#### Data extract
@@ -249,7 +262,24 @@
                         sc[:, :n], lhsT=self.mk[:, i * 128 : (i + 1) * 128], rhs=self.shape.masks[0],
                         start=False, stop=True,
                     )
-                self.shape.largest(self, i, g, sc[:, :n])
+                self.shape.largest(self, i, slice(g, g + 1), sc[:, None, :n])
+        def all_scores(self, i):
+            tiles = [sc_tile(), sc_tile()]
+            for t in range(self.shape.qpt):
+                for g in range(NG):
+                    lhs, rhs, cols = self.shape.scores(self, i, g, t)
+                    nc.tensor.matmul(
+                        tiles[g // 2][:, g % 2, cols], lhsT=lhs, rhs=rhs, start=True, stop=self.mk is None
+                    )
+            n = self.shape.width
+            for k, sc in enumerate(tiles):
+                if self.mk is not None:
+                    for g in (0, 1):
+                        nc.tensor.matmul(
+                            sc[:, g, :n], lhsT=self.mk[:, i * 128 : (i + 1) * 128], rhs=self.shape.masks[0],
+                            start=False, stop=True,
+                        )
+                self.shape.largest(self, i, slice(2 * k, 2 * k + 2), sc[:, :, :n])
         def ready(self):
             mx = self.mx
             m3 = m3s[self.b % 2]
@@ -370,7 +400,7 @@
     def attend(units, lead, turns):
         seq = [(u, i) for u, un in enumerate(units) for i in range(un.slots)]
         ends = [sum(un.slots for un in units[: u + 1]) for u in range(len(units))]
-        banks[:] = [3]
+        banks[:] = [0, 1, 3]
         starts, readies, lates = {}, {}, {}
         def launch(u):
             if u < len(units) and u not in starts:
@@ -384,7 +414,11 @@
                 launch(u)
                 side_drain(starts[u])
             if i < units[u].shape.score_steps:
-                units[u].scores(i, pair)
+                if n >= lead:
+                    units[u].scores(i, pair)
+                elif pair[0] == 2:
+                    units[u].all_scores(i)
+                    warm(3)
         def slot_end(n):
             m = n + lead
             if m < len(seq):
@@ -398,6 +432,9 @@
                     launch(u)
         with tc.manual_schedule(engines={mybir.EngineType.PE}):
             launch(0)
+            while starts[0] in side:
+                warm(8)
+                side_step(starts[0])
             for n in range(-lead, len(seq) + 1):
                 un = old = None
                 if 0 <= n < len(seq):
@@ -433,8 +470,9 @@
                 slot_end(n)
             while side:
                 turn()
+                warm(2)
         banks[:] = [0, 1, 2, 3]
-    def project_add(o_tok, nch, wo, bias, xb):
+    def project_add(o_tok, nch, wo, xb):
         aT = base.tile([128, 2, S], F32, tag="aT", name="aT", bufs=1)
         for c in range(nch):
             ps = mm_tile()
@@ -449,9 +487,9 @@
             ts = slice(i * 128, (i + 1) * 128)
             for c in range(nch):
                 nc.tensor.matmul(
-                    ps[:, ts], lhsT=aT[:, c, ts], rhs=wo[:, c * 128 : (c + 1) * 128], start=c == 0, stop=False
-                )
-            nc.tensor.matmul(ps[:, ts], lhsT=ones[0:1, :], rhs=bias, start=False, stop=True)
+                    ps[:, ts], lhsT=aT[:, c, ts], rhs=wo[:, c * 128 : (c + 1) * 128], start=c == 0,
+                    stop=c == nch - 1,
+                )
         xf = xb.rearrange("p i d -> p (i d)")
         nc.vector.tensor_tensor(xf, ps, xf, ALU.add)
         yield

#### What you will do
Copy out every entry above exactly.

#### Your response
@@ -249,7 +262,24 @@
                         sc[:, :n], lhsT=self.mk[:, i * 128 : (i + 1) * 128], rhs=self.shape.masks[0],
                         start=False, stop=True,
                     )
-                self.shape.largest(self, i, g, sc[:, :n])
+                self.shape.largest(self, i, slice(g, g + 1), sc[:, None, :n])
+        def all_scores(self, i):
+            tiles = [sc_tile(), sc_tile()]
+            for t in range(self.shape.qpt):
+                for g in range(NG):
+                    lhs, rhs, cols = self.shape.scores(self, i, g, t)
+                    nc.tensor.matmul(
+                        tiles[g // 2][:, g % 2, cols], lhsT=lhs, rhs=rhs, start=True, stop=self.mk is None
+                    )
+            n = self.shape.width
+            for k, sc in enumerate(tiles):
+                if self.mk is not None:
+                    for g in (0, 1):
+                        nc.tensor.matmul(
+                            sc[:, g, :n], lhsT=self.mk[:, i * 128 : (i + 1) * 128], rhs=self.shape.masks[0],
+                            start=False, stop=True,
+                        )
+                self.shape.largest(self, i, slice(2 * k, 2 * k + 2), sc[:, :, :n])
         def ready(self):
             mx = self.mx
             m3 = m3s[self.b % 2]
@@ -370,7 +400,7 @@
     def attend(units, lead, turns):
         seq = [(u, i) for u, un in enumerate(units) for i in range(un.slots)]
         ends = [sum(un.slots for un in units[: u + 1]) for u in range(len(units))]
-        banks[:] = [3]
+        banks[:] = [0, 1, 3]
         starts, readies, lates = {}, {}, {}
         def launch(u):
             if u < len(units) and u not in starts:
@@ -384,7 +414,11 @@
                 launch(u)
                 side_drain(starts[u])
             if i < units[u].shape.score_steps:
-                units[u].scores(i, pair)
+                if n >= lead:
+                    units[u].scores(i, pair)
+                elif pair[0] == 2:
+                    units[u].all_scores(i)
+                    warm(3)
         def slot_end(n):
             m = n + lead
             if m < len(seq):
@@ -398,6 +432,9 @@
                     launch(u)
         with tc.manual_schedule(engines={mybir.EngineType.PE}):
             launch(0)
+            while starts[0] in side:
+                warm(8)
+                side_step(starts[0])
             for n in range(-lead, len(seq) + 1):
                 un = old = None
                 if 0 <= n < len(seq):
@@ -433,8 +470,9 @@
                 slot_end(n)
             while side:
                 turn()
+                warm(2)
         banks[:] = [0, 1, 2, 3]
-    def project_add(o_tok, nch, wo, bias, xb):
+    def project_add(o_tok, nch, wo, xb):
         aT = base.tile([128, 2, S], F32, tag="aT", name="aT", bufs=1)
         for c in range(nch):
             ps = mm_tile()
@@ -449,9 +487,9 @@
             ts = slice(i * 128, (i + 1) * 128)
             for c in range(nch):
                 nc.tensor.matmul(
-                    ps[:, ts], lhsT=aT[:, c, ts], rhs=wo[:, c * 128 : (c + 1) * 128], start=c == 0, stop=False
-                )
-            nc.tensor.matmul(ps[:, ts], lhsT=ones[0:1, :], rhs=bias, start=False, stop=True)
+                    ps[:, ts], lhsT=aT[:, c, ts], rhs=wo[:, c * 128 : (c + 1) * 128], start=c == 0,
+                    stop=c == nch - 1,
+                )
         xf = xb.rearrange("p i d -> p (i d)")
         nc.vector.tensor_tensor(xf, ps, xf, ALU.add)
         yield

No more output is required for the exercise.